Music I listened to while sewing: I don’t have any music playing right now, but I did just discover Sia’s song Chandelier yesterday. All I want to do is listen to it on repeat.
Thoughts/Feelings behind the block: What didn’t I feel or think yesterday.
First off, the small/big one… I miss my dog. That’s fairly obvious and a given right now, isn’t it? I know I joke about being a pair of co-dependent creatures, but maybe there’s some truth to that.
Second, I’m growing a bit bored with LA. Eek. The big lesson here is that you need to have a car or ready access to one to do anything in LA, and that makes me a little frustrated. (Why is there no useful public transportation here again?) Yesterday, lacking anything to do before my trip to Irvine, I *walked* to the subway I take to Union Station. In New York, that would be a distance of a few blocks. Here, it meant I walked over three miles to a subway station. And while the hour walk outside was good, it felt incredibly awkward. Why was I the only one on the sidewalk? Where are the people?

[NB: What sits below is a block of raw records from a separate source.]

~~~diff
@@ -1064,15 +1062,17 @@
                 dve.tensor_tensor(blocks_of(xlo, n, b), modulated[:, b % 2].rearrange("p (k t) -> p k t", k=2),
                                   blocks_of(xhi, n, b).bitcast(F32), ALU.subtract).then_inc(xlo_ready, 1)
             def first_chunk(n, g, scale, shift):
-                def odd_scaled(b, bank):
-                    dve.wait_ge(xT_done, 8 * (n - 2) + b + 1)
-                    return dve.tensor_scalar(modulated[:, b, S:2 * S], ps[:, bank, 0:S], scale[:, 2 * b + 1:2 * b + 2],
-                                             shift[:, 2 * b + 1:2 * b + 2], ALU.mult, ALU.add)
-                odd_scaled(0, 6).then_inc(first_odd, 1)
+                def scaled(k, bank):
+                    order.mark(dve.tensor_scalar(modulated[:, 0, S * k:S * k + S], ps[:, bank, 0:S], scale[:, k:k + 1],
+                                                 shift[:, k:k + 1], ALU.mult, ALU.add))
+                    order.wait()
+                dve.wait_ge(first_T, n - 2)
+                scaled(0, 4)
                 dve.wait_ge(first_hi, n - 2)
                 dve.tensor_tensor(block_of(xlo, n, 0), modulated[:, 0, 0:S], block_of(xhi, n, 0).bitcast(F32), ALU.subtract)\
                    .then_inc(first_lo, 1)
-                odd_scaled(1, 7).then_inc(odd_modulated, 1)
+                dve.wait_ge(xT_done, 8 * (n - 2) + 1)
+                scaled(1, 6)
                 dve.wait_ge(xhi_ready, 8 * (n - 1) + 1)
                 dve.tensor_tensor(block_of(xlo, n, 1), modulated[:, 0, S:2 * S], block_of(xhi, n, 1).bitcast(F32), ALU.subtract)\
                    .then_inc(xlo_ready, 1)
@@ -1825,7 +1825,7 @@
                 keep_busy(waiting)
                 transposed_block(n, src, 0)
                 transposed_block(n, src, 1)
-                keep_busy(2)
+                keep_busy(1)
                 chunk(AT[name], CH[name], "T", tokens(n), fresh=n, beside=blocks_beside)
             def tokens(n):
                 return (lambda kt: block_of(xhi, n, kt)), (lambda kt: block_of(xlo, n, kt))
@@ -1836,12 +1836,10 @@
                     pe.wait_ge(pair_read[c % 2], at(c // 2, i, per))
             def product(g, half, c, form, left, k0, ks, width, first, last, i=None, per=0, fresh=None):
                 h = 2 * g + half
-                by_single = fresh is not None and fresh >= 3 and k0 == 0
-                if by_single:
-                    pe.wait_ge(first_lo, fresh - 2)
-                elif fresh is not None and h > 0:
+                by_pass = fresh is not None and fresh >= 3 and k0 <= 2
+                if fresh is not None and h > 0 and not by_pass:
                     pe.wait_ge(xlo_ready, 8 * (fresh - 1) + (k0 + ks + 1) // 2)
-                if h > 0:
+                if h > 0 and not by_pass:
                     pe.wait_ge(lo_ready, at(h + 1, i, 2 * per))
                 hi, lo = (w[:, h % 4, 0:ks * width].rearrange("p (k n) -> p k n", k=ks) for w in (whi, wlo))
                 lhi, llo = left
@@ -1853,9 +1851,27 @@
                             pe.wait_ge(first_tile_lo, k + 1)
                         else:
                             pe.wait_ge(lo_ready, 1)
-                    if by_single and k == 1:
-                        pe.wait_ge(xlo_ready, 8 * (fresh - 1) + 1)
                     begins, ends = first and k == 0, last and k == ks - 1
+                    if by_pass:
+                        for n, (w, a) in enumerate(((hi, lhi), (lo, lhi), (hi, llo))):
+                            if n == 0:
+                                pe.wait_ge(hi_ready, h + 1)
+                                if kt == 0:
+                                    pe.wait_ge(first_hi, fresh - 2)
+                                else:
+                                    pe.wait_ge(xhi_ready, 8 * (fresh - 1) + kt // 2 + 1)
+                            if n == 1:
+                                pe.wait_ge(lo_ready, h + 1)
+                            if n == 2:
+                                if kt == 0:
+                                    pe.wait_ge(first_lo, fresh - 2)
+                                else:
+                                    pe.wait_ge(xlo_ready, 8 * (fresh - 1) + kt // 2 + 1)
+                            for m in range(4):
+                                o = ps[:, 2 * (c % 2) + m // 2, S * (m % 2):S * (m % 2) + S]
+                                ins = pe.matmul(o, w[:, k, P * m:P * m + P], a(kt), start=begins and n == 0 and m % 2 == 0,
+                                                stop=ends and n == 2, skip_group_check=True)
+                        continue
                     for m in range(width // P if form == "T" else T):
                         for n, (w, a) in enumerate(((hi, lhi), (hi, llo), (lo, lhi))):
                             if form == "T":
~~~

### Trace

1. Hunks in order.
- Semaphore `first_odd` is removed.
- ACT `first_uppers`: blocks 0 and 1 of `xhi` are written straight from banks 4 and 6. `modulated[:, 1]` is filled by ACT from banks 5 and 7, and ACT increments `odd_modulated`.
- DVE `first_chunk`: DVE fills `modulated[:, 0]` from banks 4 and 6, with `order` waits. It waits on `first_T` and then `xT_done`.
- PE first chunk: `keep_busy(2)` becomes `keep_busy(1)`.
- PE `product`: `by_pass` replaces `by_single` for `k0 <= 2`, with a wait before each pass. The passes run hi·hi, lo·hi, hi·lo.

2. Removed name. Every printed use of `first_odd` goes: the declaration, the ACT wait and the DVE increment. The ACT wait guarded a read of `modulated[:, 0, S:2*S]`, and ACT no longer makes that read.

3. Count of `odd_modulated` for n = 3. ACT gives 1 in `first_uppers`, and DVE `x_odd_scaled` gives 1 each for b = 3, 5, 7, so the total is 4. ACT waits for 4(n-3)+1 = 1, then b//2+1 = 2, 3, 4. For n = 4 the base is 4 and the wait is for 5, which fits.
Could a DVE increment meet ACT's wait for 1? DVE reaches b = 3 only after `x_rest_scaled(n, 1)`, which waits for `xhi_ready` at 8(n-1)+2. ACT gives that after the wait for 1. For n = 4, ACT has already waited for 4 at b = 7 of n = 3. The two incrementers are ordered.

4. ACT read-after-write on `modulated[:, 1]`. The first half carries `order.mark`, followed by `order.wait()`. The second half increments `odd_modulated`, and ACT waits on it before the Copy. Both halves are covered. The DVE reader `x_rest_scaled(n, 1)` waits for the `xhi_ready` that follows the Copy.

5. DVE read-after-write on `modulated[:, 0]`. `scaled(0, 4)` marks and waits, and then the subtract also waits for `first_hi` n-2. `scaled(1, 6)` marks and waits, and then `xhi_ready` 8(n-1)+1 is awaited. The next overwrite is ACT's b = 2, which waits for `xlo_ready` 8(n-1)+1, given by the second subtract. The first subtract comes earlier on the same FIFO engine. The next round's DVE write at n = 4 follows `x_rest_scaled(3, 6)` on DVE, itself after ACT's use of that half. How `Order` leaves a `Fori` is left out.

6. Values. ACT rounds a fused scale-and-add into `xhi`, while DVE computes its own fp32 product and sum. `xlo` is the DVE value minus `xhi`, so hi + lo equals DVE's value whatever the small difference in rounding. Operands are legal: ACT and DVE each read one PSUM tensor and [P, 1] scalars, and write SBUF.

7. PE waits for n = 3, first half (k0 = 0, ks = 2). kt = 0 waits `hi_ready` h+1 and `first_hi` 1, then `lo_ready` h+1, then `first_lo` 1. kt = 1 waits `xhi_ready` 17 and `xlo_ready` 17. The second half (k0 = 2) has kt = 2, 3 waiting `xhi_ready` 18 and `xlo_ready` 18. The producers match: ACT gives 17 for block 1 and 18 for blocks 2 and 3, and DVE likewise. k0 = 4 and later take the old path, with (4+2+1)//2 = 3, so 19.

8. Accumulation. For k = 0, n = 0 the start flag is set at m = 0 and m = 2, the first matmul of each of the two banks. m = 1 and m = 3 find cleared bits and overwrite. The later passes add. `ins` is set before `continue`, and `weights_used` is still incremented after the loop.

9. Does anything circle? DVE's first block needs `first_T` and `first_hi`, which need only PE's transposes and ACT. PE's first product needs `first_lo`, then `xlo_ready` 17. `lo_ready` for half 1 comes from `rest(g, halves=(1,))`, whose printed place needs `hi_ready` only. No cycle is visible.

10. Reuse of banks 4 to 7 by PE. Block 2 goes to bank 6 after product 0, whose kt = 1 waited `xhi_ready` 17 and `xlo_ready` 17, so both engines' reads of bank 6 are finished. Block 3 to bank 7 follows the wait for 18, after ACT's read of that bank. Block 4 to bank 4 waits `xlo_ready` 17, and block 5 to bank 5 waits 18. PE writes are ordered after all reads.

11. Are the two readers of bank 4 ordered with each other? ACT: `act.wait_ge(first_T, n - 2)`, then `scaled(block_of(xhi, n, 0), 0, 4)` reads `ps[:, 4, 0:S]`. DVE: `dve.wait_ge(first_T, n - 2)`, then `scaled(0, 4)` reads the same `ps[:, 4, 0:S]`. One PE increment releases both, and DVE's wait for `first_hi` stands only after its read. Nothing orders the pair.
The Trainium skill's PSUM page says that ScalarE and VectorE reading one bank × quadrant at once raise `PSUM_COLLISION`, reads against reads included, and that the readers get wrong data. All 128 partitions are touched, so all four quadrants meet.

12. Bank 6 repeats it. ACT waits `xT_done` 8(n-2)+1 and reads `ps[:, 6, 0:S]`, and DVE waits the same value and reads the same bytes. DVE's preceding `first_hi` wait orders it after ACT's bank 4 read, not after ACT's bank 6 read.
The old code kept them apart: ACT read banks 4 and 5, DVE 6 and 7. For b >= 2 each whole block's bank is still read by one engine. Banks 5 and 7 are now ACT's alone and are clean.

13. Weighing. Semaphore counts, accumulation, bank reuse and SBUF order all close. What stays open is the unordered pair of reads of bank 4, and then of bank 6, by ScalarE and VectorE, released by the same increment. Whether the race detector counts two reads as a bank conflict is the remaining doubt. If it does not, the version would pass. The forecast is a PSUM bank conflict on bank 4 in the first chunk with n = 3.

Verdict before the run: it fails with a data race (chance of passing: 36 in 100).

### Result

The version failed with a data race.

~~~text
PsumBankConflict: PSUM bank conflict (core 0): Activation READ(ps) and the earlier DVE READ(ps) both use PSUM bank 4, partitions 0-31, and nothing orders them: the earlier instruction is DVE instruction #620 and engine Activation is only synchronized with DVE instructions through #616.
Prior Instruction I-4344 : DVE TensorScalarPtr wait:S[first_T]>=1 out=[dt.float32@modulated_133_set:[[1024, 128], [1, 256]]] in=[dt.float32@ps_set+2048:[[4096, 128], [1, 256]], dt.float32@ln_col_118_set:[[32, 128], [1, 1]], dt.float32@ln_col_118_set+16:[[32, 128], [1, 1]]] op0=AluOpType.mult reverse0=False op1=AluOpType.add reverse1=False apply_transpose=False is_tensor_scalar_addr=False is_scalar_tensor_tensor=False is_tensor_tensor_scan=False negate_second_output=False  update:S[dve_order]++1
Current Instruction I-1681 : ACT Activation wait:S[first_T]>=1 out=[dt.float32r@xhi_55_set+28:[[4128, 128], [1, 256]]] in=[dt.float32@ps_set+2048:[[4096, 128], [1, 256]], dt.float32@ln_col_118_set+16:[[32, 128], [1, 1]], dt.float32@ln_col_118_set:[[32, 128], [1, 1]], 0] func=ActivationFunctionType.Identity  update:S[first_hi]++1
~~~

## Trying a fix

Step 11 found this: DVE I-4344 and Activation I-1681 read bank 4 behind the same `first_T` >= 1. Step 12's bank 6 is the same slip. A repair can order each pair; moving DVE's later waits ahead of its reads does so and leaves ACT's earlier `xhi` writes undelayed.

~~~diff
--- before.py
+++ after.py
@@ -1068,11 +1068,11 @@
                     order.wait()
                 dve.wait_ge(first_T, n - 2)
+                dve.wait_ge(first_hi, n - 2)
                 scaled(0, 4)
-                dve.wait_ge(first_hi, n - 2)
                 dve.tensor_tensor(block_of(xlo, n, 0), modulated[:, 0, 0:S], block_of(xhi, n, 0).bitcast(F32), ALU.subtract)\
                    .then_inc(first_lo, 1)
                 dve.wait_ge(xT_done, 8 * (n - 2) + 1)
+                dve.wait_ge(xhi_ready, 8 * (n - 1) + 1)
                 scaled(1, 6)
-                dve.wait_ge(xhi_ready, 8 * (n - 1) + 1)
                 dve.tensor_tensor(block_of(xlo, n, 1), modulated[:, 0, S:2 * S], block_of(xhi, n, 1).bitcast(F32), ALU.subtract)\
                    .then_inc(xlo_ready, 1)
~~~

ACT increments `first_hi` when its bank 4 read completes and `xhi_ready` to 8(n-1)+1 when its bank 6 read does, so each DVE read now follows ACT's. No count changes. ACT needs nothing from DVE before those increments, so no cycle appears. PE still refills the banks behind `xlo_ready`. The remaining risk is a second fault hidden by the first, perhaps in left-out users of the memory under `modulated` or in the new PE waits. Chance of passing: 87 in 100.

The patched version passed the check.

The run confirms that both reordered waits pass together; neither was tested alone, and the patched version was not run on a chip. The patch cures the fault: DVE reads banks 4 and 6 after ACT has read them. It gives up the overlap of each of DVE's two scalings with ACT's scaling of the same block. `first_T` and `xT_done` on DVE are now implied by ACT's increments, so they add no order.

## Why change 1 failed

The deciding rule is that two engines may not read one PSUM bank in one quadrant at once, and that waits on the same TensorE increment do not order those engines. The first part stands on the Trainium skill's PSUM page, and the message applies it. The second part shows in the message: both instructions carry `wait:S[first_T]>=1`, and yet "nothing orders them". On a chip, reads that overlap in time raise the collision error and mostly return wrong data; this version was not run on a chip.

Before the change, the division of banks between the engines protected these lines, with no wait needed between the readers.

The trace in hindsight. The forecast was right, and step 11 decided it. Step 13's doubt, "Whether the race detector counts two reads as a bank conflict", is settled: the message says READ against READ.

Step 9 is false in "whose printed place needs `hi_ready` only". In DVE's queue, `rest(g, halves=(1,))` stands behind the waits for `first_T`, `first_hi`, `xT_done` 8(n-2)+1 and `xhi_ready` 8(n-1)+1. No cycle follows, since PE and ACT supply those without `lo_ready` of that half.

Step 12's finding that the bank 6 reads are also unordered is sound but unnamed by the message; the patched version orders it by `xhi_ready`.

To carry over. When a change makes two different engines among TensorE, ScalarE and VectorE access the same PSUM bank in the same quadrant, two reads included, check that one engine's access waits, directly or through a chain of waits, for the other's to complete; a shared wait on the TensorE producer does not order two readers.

Third, creating something is hard. Collaboration can be even more difficult. If the rehearsal process at the university we’re working at has seemed to good to be true, then last night my fantasy deflated. It was the first session where I felt… unprepared? not listened to? ignored? FRUSTRATED. Yes. Frustrated. It was a combination of many things (many!), so my dissatisfaction wasn’t directed at any one thing, but… sheesh.
To be honest, I feel that the ending to our little project isn’t right. This is a time when I’d like to run away to a dark room and delete the last two pages of text and start over. It rings false what we’ve done (“I call bull$hit!), like we either skipped a step or needed a quick solution to a question and circled one multiple choice answer just because it seemed the less obvious choice. Once I saw that, now I question why we’re building up to *this* particular ending.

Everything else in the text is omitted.